* **Stored data**
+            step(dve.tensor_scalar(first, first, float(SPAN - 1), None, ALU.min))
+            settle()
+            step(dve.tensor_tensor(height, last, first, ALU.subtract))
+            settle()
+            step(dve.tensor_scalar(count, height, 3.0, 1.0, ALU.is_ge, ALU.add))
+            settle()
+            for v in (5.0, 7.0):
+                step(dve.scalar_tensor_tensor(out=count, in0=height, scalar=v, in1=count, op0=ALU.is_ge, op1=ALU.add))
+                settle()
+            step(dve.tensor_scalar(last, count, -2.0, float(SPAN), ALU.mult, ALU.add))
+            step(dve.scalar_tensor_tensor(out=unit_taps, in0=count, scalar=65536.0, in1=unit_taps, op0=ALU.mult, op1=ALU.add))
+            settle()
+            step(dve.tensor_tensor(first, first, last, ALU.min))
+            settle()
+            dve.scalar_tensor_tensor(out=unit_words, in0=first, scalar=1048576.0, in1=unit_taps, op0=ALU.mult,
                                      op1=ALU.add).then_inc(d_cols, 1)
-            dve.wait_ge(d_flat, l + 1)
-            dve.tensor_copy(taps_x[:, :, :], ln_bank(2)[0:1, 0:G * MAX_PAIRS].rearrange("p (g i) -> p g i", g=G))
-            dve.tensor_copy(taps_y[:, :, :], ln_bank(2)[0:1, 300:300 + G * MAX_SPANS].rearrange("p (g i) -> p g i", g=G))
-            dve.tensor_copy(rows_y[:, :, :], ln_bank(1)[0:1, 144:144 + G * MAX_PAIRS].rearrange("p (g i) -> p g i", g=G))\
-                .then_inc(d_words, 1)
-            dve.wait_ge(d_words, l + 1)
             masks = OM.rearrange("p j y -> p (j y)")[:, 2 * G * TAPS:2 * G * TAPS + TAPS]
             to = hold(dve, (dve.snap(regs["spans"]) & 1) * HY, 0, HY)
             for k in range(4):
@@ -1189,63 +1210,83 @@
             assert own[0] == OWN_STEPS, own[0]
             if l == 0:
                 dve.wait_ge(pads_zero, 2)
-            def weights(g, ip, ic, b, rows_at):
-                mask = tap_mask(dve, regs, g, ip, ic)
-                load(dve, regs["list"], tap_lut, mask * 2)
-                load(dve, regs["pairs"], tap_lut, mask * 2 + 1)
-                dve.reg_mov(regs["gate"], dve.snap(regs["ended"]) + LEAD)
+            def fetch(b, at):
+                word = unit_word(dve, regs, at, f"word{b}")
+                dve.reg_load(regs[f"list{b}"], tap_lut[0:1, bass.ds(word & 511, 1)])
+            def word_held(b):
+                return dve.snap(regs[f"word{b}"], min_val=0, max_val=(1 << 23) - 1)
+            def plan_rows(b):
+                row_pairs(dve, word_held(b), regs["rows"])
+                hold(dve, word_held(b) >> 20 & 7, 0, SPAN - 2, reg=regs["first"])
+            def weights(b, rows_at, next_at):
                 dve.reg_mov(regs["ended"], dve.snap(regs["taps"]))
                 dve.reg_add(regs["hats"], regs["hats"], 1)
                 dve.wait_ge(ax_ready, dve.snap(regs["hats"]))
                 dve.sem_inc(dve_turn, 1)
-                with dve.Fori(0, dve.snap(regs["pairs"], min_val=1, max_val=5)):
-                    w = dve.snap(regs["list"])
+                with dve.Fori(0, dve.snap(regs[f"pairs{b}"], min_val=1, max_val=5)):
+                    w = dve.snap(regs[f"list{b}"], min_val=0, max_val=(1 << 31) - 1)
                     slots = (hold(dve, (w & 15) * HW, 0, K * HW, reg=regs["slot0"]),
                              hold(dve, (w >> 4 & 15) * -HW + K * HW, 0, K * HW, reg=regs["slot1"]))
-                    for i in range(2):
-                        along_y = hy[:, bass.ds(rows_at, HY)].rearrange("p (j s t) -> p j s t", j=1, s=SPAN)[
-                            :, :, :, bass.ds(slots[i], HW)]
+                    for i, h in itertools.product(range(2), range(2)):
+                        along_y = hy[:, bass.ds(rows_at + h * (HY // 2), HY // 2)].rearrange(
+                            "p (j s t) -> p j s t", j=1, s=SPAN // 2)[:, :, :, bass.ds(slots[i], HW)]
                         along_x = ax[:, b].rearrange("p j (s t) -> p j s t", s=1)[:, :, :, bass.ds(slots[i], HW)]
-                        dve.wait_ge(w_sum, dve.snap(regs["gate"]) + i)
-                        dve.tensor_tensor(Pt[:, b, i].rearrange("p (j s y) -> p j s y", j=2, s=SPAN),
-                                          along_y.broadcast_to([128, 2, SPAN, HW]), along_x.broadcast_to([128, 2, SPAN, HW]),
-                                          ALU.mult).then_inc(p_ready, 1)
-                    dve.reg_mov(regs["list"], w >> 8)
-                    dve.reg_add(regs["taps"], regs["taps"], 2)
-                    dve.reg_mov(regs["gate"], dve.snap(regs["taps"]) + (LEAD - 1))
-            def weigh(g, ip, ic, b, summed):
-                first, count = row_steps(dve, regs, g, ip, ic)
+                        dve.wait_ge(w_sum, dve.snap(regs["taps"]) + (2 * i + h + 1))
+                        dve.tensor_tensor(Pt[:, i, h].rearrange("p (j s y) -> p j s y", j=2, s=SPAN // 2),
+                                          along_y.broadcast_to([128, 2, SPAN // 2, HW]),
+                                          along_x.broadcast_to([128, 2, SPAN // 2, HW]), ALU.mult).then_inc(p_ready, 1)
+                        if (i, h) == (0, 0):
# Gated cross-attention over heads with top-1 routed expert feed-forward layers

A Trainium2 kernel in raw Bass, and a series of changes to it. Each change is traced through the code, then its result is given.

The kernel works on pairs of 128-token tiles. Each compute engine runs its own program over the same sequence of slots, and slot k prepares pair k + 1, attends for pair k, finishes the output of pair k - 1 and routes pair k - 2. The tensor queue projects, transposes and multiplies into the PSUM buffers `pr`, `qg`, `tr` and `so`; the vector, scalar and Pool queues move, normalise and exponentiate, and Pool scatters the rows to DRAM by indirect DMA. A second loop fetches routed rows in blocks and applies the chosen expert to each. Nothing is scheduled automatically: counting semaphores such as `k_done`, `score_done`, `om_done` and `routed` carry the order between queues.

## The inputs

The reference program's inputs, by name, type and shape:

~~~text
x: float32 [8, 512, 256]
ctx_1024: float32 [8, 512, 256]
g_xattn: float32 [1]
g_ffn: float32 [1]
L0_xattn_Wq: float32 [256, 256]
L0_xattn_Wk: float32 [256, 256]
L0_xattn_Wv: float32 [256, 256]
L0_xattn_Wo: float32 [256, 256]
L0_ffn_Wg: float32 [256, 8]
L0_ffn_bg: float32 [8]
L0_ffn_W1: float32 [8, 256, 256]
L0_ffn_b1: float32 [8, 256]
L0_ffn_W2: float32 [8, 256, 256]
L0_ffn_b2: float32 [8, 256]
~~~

* **Exercise**
I would like you to return every entry exactly, with nothing changed.

* **Output of the exercise**
+            step(dve.tensor_scalar(first, first, float(SPAN - 1), None, ALU.min))
+            settle()
+            step(dve.tensor_tensor(height, last, first, ALU.subtract))
+            settle()
+            step(dve.tensor_scalar(count, height, 3.0, 1.0, ALU.is_ge, ALU.add))
+            settle()
+            for v in (5.0, 7.0):
+                step(dve.scalar_tensor_tensor(out=count, in0=height, scalar=v, in1=count, op0=ALU.is_ge, op1=ALU.add))
+                settle()
+            step(dve.tensor_scalar(last, count, -2.0, float(SPAN), ALU.mult, ALU.add))
+            step(dve.scalar_tensor_tensor(out=unit_taps, in0=count, scalar=65536.0, in1=unit_taps, op0=ALU.mult, op1=ALU.add))
+            settle()
+            step(dve.tensor_tensor(first, first, last, ALU.min))
+            settle()
+            dve.scalar_tensor_tensor(out=unit_words, in0=first, scalar=1048576.0, in1=unit_taps, op0=ALU.mult,
                                      op1=ALU.add).then_inc(d_cols, 1)
-            dve.wait_ge(d_flat, l + 1)
-            dve.tensor_copy(taps_x[:, :, :], ln_bank(2)[0:1, 0:G * MAX_PAIRS].rearrange("p (g i) -> p g i", g=G))
-            dve.tensor_copy(taps_y[:, :, :], ln_bank(2)[0:1, 300:300 + G * MAX_SPANS].rearrange("p (g i) -> p g i", g=G))
-            dve.tensor_copy(rows_y[:, :, :], ln_bank(1)[0:1, 144:144 + G * MAX_PAIRS].rearrange("p (g i) -> p g i", g=G))\
-                .then_inc(d_words, 1)
-            dve.wait_ge(d_words, l + 1)
             masks = OM.rearrange("p j y -> p (j y)")[:, 2 * G * TAPS:2 * G * TAPS + TAPS]
             to = hold(dve, (dve.snap(regs["spans"]) & 1) * HY, 0, HY)
             for k in range(4):
@@ -1189,63 +1210,83 @@
             assert own[0] == OWN_STEPS, own[0]
             if l == 0:
                 dve.wait_ge(pads_zero, 2)
-            def weights(g, ip, ic, b, rows_at):
-                mask = tap_mask(dve, regs, g, ip, ic)
-                load(dve, regs["list"], tap_lut, mask * 2)
-                load(dve, regs["pairs"], tap_lut, mask * 2 + 1)
-                dve.reg_mov(regs["gate"], dve.snap(regs["ended"]) + LEAD)
+            def fetch(b, at):
+                word = unit_word(dve, regs, at, f"word{b}")
+                dve.reg_load(regs[f"list{b}"], tap_lut[0:1, bass.ds(word & 511, 1)])
+            def word_held(b):
+                return dve.snap(regs[f"word{b}"], min_val=0, max_val=(1 << 23) - 1)
+            def plan_rows(b):
+                row_pairs(dve, word_held(b), regs["rows"])
+                hold(dve, word_held(b) >> 20 & 7, 0, SPAN - 2, reg=regs["first"])
+            def weights(b, rows_at, next_at):
                 dve.reg_mov(regs["ended"], dve.snap(regs["taps"]))
                 dve.reg_add(regs["hats"], regs["hats"], 1)
                 dve.wait_ge(ax_ready, dve.snap(regs["hats"]))
                 dve.sem_inc(dve_turn, 1)
-                with dve.Fori(0, dve.snap(regs["pairs"], min_val=1, max_val=5)):
-                    w = dve.snap(regs["list"])
+                with dve.Fori(0, dve.snap(regs[f"pairs{b}"], min_val=1, max_val=5)):
+                    w = dve.snap(regs[f"list{b}"], min_val=0, max_val=(1 << 31) - 1)
                     slots = (hold(dve, (w & 15) * HW, 0, K * HW, reg=regs["slot0"]),
                              hold(dve, (w >> 4 & 15) * -HW + K * HW, 0, K * HW, reg=regs["slot1"]))
-                    for i in range(2):
-                        along_y = hy[:, bass.ds(rows_at, HY)].rearrange("p (j s t) -> p j s t", j=1, s=SPAN)[
-                            :, :, :, bass.ds(slots[i], HW)]
+                    for i, h in itertools.product(range(2), range(2)):
+                        along_y = hy[:, bass.ds(rows_at + h * (HY // 2), HY // 2)].rearrange(
+                            "p (j s t) -> p j s t", j=1, s=SPAN // 2)[:, :, :, bass.ds(slots[i], HW)]
                         along_x = ax[:, b].rearrange("p j (s t) -> p j s t", s=1)[:, :, :, bass.ds(slots[i], HW)]
-                        dve.wait_ge(w_sum, dve.snap(regs["gate"]) + i)
-                        dve.tensor_tensor(Pt[:, b, i].rearrange("p (j s y) -> p j s y", j=2, s=SPAN),
-                                          along_y.broadcast_to([128, 2, SPAN, HW]), along_x.broadcast_to([128, 2, SPAN, HW]),
-                                          ALU.mult).then_inc(p_ready, 1)
-                    dve.reg_mov(regs["list"], w >> 8)
-                    dve.reg_add(regs["taps"], regs["taps"], 2)
-                    dve.reg_mov(regs["gate"], dve.snap(regs["taps"]) + (LEAD - 1))
-            def weigh(g, ip, ic, b, summed):
-                first, count = row_steps(dve, regs, g, ip, ic)
+                        dve.wait_ge(w_sum, dve.snap(regs["taps"]) + (2 * i + h + 1))
+                        dve.tensor_tensor(Pt[:, i, h].rearrange("p (j s y) -> p j s y", j=2, s=SPAN // 2),
+                                          along_y.broadcast_to([128, 2, SPAN // 2, HW]),
+                                          along_x.broadcast_to([128, 2, SPAN // 2, HW]), ALU.mult).then_inc(p_ready, 1)
+                        if (i, h) == (0, 0):
# Gated cross-attention over heads with top-1 routed expert feed-forward layers

A Trainium2 kernel in raw Bass, and a series of changes to it. Each change is traced through the code, then its result is given.

The kernel works on pairs of 128-token tiles. Each compute engine runs its own program over the same sequence of slots, and slot k prepares pair k + 1, attends for pair k, finishes the output of pair k - 1 and routes pair k - 2. The tensor queue projects, transposes and multiplies into the PSUM buffers `pr`, `qg`, `tr` and `so`; the vector, scalar and Pool queues move, normalise and exponentiate, and Pool scatters the rows to DRAM by indirect DMA. A second loop fetches routed rows in blocks and applies the chosen expert to each. Nothing is scheduled automatically: counting semaphores such as `k_done`, `score_done`, `om_done` and `routed` carry the order between queues.

## The inputs

The reference program's inputs, by name, type and shape:

~~~text
x: float32 [8, 512, 256]
ctx_1024: float32 [8, 512, 256]
g_xattn: float32 [1]
g_ffn: float32 [1]
L0_xattn_Wq: float32 [256, 256]
L0_xattn_Wk: float32 [256, 256]
L0_xattn_Wv: float32 [256, 256]
L0_xattn_Wo: float32 [256, 256]
L0_ffn_Wg: float32 [256, 8]
L0_ffn_bg: float32 [8]
L0_ffn_W1: float32 [8, 256, 256]
L0_ffn_b1: float32 [8, 256]
L0_ffn_W2: float32 [8, 256, 256]
L0_ffn_b2: float32 [8, 256]
~~~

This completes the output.